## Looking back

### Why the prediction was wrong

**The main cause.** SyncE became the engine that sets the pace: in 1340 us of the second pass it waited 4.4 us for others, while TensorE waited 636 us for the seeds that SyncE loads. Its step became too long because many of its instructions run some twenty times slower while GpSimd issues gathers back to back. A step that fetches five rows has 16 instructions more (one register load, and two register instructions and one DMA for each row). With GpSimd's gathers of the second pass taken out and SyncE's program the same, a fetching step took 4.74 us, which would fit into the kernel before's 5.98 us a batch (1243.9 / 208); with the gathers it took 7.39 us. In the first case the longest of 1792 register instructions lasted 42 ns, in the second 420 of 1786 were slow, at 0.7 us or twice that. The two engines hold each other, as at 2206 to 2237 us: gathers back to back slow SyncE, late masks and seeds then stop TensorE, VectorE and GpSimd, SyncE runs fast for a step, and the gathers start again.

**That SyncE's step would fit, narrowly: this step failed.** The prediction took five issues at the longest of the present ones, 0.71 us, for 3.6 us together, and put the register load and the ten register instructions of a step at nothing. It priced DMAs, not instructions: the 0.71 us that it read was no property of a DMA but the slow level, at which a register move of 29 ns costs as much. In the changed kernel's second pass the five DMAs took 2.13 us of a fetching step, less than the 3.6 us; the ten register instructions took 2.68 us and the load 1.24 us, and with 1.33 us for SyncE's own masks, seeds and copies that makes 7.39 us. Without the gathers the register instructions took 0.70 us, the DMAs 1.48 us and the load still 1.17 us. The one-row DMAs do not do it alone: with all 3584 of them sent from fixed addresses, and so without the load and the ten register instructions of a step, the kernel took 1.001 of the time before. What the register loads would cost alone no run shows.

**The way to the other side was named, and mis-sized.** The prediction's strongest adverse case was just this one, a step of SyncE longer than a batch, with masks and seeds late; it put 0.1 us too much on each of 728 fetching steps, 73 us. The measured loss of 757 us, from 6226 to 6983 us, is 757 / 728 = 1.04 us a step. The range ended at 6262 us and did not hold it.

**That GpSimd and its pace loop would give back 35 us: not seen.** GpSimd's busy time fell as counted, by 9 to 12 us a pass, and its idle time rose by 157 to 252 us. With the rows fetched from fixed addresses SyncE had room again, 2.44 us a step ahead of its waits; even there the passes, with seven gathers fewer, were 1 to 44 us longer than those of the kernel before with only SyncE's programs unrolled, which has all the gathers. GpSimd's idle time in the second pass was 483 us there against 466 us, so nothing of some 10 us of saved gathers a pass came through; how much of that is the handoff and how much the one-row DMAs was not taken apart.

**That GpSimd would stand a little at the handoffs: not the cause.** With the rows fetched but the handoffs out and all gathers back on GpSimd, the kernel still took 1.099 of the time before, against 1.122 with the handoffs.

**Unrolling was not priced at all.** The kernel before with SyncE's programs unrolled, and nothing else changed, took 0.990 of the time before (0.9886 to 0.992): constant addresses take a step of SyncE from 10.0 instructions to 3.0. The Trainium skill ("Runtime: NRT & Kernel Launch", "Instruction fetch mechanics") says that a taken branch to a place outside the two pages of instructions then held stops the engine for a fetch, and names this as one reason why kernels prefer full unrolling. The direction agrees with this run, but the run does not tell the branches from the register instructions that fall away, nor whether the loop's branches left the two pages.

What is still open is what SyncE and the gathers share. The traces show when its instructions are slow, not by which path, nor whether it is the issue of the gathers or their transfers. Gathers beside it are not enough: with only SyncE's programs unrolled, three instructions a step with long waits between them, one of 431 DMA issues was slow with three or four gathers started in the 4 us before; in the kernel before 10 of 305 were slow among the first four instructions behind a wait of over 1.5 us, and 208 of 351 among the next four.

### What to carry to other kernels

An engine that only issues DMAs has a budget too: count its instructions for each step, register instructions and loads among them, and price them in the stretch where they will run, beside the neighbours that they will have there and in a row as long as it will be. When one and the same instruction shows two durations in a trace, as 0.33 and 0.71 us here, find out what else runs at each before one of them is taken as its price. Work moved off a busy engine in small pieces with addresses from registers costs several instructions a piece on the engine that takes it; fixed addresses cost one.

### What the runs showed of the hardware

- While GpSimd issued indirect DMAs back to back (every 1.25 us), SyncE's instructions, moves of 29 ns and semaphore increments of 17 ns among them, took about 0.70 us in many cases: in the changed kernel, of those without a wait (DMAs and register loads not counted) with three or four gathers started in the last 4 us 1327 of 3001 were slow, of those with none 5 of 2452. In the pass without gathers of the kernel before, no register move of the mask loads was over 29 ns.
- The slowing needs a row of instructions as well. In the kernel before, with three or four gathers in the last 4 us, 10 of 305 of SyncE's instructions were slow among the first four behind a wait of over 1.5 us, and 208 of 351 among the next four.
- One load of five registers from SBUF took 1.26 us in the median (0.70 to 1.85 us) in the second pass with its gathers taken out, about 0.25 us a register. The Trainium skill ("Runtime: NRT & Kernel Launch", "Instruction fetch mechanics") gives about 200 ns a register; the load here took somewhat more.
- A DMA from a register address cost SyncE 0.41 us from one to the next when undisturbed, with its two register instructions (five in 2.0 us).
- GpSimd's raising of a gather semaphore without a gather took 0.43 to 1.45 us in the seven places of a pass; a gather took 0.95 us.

================================

[What is needed]
Beginning with the line that contains "- The slowing", output each line of the listing above through the last one, exactly and with nothing added.

[Exercise answer]
- The slowing needs a row of instructions as well. In the kernel before, with three or four gathers in the last 4 us, 10 of 305 of SyncE's instructions were slow among the first four behind a wait of over 1.5 us, and 208 of 351 among the next four.
- One load of five registers from SBUF took 1.26 us in the median (0.70 to 1.85 us) in the second pass with its gathers taken out, about 0.25 us a register. The Trainium skill ("Runtime: NRT & Kernel Launch", "Instruction fetch mechanics") gives about 200 ns a register; the load here took somewhat more.
- A DMA from a register address cost SyncE 0.41 us from one to the next when undisturbed, with its two register instructions (five in 2.0 us).
- GpSimd's raising of a gather semaphore without a gather took 0.43 to 1.45 us in the seven places of a pass; a gather took 0.95 us.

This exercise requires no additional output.